Я сказала, что я лучшая подруга Франчески и что, мол, Франческа волнуется, как Клаудио воспримет смерть отца – ведь он в Швейцарии один, и всякое такое. Сказала, что я его тоже знаю; даже заставила ее поверить, что я в него влюблена. – На этом месте она остановилась и тряхнула головой. – Противно, конечно: понимаешь, все, буквально все говорят, что этот Клаудио – полное ничтожество. Но она мне поверила.
– Какой же вопрос ты ей задала?
– Спросила, не может ли она посоветовать, как Франческе вести себя с Клаудио. – И, поймав удивленный взгляд Брунетти, пояснила: – Да, сама знаю, звучит глупо, ни одному нормальному человеку и в голову не придет задавать такие вопросы, но ты же знаешь этих учителей – их ведь хлебом не корми, дай поучить жить, объяснить, как себя вести.
– И что, учительница тебе поверила?
– Естественно, – спокойно сказала Кьяра.
– Ты, похоже, первоклассная лгунья, – отшутился Брунетти.
– Это точно. Просто отличная. Мама всегда говорит, что врать надо уметь хорошо, – заявила она и, даже не взглянув в сторону отца, продолжила свой рассказ: – Учительница сказала, что Франческе следует принять во внимание – именно так и сказала, «принять во внимание», – что Клаудио всегда больше любил отца, чем мать, и что теперь для него наступят трудные времена. – Она презрительно скривилась: – Тоже мне, удивила. И ради этого мне пришлось полгорода пешком пройти! Да к тому же, пока она мне эту ценную мысль выдала, полчаса прошло.
– А что тебе рассказали другие?
– Лучана – мне, кстати, пришлось аж в Кастелло идти, чтобы с ней увидеться, – так вот, она сказала мне, что Франческа прямо ненавидит мать, потому что она помыкала отцом и вечно указывала ему, что делать. Дядю своего она тоже не любит. Говорит, что он считает себя самым главным в семье.

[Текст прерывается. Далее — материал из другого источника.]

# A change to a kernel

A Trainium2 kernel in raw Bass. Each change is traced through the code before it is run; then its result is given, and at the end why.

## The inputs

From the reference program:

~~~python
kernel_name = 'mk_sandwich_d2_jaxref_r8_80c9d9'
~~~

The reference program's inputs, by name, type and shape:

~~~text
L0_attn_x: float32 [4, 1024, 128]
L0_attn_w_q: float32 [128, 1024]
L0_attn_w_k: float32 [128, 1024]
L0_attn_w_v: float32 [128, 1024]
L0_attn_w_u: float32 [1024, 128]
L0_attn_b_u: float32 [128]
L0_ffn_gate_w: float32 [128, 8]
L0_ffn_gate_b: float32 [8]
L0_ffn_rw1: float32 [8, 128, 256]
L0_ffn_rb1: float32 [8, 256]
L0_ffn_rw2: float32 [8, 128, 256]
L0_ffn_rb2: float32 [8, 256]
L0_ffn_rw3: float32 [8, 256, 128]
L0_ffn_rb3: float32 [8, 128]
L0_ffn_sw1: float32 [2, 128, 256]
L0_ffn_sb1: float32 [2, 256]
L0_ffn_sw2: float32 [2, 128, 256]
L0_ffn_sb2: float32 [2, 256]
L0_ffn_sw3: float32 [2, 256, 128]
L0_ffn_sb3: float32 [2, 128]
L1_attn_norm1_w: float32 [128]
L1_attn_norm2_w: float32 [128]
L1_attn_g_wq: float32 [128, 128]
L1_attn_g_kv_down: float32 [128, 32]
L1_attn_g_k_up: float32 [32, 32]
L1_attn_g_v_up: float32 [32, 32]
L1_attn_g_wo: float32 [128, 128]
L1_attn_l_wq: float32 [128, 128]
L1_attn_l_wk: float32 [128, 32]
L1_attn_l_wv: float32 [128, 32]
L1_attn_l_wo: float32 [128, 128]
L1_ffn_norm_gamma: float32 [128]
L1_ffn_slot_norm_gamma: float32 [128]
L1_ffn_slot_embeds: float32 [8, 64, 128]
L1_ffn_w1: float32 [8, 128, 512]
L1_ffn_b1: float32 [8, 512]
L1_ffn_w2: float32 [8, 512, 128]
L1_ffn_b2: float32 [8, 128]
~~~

– Помыкает, говоришь? А в каком смысле?
– Этого Лучана не знает. Ей просто Франческа рассказывала, что отец всегда поступал именно так, как велела мать. – Прежде чем Брунетти успел отпустить какую‑нибудь шуточку, она пояснила: – Это не то, что у вас с мамой бывает. Нет, мама, конечно, тоже указывает тебе, что делать, но только ты сначала соглашаешься, а потом все равно поступаешь так, как считаешь нужным. – Тут она взглянула на часы и спросила: – А кстати, где мама? Уже почти семь. Что на ужин‑то у нас будет? – Последний вопрос, как видно, волновал Кьяру больше всего.
– Может, в университете задержалась. Учит жить какого‑нибудь студента. – Кьяра не успела решить, смеяться ей над этой шуткой или нет, потому что Брунетти предложил: – Если ты уже закончила отчет о своем расследовании, то давай‑ка начнем готовить ужин, а? Мама придет, а ужин уже на столе – так, для разнообразия.
– А ты скажешь, сколько мне за информацию причитается? – промурлыкала она.
Брунетти задумался на минутку.
– Думаю, тысяч тридцать лир, – ответил он наконец. Сумма была довольно скромной, поскольку деньги он доставал из собственного кармана, хотя на самом деле сведения о том, что синьора Тревизан помыкала мужем, – если, конечно, они подтвердятся и если окажется, что в профессиональной сфере адвокат руководствовался указаниями супруги, – стоили неизмеримо больше.
На следующий день на первой странице «Газеттино» появилась статья о самоубийстве Рино Фаверо. В статье говорилось, что один из самых успешных бухгалтеров Венето, Фаверо, заехал на своем «Ровере» в находящийся под его домом двухместный гараж, закрыл за собой дверь, сел на переднее сиденье и оставил включенным двигатель.